Williams ressalta que embora na análise a maior parte das áreas costeiras intactas estejam em locais com menor densidade populacional, como o Canadá, uma recuperação global em larga escala é necessária para preservar regiões costeiras mesmo em locais densamente povoados, como a região tropical.

Para ela, a criação de parques estratégicos de preservação é necessária para não só manter as áreas consideradas intactas dessa forma, mas também para preservar as comunidades locais.

"A expansão de áreas protegidas estrategicamente localizadas é uma ferramenta importante, mas isso não significa que as pessoas não podem ter acesso às áreas costeiras. As comunidades locais devem ter o direito de gerenciar os próprios recursos de forma sustentável, e a degradação começa a surgir quando a exploração é industrializada", completa.

Um estudo publicado na última quinta (5) na revista científica Science Advances encontrou evidências de como a participação comunitária em áreas costeiras está diretamente relacionada com uma maior conservação de áreas protegidas.

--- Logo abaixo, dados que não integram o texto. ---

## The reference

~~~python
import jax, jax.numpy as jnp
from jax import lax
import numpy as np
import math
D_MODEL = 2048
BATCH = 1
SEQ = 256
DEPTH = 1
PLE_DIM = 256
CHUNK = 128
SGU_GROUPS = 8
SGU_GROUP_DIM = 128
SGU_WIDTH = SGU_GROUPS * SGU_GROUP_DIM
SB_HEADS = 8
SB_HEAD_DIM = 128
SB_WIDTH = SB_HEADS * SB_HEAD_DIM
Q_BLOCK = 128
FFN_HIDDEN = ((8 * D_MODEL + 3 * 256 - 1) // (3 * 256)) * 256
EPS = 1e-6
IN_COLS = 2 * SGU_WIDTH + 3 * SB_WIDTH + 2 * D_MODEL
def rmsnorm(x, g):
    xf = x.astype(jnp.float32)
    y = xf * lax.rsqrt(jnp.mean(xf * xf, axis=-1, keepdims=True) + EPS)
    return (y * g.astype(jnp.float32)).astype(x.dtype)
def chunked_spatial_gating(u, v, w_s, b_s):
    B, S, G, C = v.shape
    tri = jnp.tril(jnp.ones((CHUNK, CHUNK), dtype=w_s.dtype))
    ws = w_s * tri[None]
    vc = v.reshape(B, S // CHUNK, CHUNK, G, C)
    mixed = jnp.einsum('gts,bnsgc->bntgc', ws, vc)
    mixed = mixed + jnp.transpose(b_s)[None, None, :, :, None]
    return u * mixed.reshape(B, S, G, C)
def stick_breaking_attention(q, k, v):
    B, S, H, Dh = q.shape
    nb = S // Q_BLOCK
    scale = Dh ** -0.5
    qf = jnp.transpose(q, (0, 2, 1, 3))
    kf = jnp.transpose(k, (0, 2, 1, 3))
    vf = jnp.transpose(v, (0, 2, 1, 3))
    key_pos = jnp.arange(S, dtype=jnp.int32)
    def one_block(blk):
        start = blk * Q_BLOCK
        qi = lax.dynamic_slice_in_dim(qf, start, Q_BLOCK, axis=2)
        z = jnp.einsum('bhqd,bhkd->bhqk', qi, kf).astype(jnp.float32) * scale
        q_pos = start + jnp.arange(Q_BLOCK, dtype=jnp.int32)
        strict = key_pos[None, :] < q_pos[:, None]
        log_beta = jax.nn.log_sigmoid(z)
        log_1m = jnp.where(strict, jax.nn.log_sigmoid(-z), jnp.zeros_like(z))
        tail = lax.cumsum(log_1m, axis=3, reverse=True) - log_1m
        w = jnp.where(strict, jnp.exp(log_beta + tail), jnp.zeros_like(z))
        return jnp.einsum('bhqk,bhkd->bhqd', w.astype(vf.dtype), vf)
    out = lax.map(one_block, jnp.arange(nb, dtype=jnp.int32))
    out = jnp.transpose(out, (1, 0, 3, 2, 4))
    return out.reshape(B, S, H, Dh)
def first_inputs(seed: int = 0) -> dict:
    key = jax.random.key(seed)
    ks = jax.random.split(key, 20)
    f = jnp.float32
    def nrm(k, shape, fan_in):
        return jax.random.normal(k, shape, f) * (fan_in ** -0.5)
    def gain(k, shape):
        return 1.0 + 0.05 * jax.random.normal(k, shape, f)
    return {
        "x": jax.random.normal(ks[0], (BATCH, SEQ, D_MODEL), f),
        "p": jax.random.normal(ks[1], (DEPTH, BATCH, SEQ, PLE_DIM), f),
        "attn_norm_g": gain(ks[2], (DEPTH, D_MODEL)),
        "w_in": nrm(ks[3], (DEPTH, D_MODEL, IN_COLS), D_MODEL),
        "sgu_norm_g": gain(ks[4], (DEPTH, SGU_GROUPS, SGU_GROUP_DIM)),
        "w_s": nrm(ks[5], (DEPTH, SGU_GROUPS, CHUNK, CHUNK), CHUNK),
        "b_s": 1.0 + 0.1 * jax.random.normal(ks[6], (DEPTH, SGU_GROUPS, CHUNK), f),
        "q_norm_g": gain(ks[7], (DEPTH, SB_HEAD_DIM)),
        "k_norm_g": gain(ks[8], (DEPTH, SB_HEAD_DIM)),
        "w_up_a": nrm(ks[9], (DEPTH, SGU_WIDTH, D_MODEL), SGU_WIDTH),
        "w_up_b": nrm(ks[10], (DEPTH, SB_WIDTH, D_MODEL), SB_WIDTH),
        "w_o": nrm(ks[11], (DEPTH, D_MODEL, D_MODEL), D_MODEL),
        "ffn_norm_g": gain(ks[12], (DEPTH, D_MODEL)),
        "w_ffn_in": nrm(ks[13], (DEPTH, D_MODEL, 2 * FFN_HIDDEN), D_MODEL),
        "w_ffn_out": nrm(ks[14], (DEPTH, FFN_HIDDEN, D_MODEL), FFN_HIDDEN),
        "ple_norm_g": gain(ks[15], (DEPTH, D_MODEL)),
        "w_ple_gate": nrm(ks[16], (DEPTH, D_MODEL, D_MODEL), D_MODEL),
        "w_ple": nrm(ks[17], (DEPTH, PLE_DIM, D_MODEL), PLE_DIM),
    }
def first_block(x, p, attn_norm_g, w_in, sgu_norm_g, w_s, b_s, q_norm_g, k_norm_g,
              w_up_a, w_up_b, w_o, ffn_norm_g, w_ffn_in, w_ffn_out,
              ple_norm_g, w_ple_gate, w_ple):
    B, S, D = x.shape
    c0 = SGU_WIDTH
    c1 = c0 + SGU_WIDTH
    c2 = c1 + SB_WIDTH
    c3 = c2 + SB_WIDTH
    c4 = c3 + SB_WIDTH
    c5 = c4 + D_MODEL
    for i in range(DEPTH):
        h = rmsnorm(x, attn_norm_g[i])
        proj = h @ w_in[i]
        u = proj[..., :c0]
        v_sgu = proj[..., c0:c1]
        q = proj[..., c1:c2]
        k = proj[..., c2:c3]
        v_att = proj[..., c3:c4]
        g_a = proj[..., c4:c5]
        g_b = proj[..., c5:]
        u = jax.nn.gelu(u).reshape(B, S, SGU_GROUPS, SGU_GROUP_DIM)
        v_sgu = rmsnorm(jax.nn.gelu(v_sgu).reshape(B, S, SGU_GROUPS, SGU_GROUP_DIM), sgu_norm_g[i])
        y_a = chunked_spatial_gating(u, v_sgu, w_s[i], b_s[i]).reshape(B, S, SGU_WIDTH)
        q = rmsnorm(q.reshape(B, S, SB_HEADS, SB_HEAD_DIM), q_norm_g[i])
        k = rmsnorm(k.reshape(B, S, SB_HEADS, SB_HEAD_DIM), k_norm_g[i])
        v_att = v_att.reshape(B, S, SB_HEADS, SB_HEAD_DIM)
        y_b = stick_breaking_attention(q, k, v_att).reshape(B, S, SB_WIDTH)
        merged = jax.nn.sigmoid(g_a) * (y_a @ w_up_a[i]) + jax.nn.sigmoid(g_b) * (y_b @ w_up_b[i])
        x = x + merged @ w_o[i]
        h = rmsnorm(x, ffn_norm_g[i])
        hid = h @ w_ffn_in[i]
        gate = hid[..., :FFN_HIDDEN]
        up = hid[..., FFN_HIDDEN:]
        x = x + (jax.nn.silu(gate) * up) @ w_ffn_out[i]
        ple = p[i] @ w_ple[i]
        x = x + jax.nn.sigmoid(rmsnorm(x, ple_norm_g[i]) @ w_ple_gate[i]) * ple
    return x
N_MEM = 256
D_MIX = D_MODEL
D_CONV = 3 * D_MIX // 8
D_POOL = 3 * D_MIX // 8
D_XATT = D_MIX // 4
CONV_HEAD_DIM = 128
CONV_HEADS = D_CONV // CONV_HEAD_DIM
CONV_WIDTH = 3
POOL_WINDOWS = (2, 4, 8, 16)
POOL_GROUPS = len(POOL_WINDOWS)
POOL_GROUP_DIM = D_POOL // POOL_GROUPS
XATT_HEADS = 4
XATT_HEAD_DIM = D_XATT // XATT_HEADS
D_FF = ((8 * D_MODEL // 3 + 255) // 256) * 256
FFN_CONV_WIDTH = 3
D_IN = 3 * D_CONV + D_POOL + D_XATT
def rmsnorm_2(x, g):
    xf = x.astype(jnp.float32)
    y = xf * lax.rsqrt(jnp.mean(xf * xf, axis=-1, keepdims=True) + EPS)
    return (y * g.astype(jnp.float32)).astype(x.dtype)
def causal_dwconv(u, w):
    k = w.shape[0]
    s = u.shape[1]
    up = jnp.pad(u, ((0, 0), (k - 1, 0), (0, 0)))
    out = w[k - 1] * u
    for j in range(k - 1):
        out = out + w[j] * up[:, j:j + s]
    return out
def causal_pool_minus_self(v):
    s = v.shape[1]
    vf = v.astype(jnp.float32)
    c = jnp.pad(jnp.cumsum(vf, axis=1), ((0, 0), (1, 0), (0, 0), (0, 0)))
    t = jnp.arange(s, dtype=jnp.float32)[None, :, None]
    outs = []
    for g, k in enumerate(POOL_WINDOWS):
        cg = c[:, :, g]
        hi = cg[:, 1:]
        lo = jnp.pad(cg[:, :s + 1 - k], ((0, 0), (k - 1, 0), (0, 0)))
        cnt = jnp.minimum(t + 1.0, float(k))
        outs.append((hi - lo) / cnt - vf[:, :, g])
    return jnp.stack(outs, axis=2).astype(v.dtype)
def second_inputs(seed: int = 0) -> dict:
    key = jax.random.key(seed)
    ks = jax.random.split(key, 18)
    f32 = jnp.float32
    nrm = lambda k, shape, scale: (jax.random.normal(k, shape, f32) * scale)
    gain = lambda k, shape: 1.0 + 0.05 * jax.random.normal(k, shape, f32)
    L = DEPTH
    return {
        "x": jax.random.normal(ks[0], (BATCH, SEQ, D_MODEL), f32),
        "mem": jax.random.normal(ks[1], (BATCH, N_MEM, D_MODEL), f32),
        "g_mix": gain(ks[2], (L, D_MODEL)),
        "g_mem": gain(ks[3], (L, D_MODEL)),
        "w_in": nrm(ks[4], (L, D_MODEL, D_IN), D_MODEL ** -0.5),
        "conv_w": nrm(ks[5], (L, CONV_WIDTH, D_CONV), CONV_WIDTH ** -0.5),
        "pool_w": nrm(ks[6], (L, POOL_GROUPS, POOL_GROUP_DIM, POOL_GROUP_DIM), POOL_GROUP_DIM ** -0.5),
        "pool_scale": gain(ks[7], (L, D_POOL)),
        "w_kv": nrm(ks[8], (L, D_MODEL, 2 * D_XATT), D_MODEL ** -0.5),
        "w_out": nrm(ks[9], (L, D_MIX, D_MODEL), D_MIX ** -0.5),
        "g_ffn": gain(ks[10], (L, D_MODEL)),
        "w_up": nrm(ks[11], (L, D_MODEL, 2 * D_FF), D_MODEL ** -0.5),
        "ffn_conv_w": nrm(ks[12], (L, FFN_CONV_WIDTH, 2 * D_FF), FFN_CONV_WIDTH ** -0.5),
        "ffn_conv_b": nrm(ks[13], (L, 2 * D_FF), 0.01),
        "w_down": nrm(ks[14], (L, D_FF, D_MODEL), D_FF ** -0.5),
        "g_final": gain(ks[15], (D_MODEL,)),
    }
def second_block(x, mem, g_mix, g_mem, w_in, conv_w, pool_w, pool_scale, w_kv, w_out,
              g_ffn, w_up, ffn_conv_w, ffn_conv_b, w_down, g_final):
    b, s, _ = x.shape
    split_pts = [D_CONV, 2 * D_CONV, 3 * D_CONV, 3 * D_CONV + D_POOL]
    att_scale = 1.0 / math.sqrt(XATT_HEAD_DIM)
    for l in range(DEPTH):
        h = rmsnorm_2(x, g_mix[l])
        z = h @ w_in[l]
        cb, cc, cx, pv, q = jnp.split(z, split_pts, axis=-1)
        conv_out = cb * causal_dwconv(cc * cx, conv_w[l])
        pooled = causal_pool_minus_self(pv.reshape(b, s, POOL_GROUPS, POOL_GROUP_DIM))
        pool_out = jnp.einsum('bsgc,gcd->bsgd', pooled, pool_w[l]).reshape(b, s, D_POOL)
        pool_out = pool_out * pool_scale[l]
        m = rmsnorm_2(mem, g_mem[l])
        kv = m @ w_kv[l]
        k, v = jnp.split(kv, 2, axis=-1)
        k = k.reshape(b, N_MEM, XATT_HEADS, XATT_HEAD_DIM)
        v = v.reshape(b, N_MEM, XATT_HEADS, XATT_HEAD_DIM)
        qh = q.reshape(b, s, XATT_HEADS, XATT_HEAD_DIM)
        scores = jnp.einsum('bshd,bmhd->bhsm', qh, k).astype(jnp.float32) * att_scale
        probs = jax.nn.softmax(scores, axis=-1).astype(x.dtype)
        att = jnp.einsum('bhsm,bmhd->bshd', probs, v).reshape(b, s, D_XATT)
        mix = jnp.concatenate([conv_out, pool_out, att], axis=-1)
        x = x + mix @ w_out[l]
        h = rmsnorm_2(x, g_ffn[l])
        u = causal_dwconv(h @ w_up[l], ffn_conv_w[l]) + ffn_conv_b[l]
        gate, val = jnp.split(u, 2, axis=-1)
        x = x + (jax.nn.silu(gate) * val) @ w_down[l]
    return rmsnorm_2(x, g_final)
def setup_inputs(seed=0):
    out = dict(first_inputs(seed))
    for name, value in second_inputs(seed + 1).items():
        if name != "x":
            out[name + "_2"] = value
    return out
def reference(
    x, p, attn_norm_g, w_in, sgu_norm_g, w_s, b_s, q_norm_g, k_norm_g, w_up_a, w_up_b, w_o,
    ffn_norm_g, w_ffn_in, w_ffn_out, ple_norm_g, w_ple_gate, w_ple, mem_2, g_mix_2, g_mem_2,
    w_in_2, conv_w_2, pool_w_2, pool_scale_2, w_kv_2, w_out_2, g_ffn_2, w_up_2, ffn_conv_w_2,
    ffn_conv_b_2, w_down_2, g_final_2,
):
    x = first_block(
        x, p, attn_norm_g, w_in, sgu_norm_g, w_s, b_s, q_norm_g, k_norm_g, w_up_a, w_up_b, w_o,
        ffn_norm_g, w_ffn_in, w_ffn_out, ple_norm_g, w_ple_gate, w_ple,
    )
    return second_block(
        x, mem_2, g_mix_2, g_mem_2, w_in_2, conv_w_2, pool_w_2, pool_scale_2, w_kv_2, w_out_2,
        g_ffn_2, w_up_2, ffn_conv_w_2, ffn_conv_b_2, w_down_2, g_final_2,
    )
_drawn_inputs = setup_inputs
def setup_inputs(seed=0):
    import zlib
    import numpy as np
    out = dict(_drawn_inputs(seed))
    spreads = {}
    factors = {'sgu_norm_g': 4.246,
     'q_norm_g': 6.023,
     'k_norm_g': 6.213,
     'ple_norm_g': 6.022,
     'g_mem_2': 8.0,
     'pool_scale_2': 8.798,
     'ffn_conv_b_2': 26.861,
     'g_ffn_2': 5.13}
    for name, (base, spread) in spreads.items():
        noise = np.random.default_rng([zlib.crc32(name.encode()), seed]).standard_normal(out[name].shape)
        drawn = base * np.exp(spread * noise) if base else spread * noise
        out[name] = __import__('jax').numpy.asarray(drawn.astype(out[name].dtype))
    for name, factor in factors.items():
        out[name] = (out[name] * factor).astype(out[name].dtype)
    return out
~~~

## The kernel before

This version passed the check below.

De acordo com o estudo conjunto da Universidade Internacional da Flórida (EUA), do Centro para Pesquisa Marinha Tropical Leibniz (Alemanha), do Fundo Mundial para Conservação da Fauna na Indonésia e demais instituições, em seis anos os indicadores de quatro áreas consideradas de multiúso para proteção ambiental (quando é possível algum tipo de atividade humana) tiveram aumento da biomassa total de peixes de pelo menos sete famílias encontradas ali.

"Que a frequência de multas e a participação no processo de decisão das comunidades locais e pessoas indígenas para conservação das áreas costeiras foram negativamente relacionadas foi o achado mais interessante do nosso estudo", diz Robert Fidler, pesquisador da Universidade da Flórida e primeiro autor do artigo.

"Embora seja difícil afirmar com certeza, nossa hipótese é que quando há mais engajamento das populações locais no processo de preservação, menos multas são aplicadas e consequentemente mais do ambiente é conservado."

Estradivari, da Universidade de Leibniz, destaca que o governo indonésio, por exemplo, reforçou nos últimos anos a importância da comunidade na elaboração de áreas protegidas no arquipélago.

"Na última década foram incorporados aspectos sociais para a delimitação das áreas protegidas multiúso ao designar áreas marinhas tradicionais, determinando representantes comunitários como times de patrulha e incorporando regras locais para a administração e controle das zonas protegidas", explica.

"Precisamos continuar fazendo essas ações e utilizar o que aprendemos em outras regiões do país e do mundo como exemplo", conclui.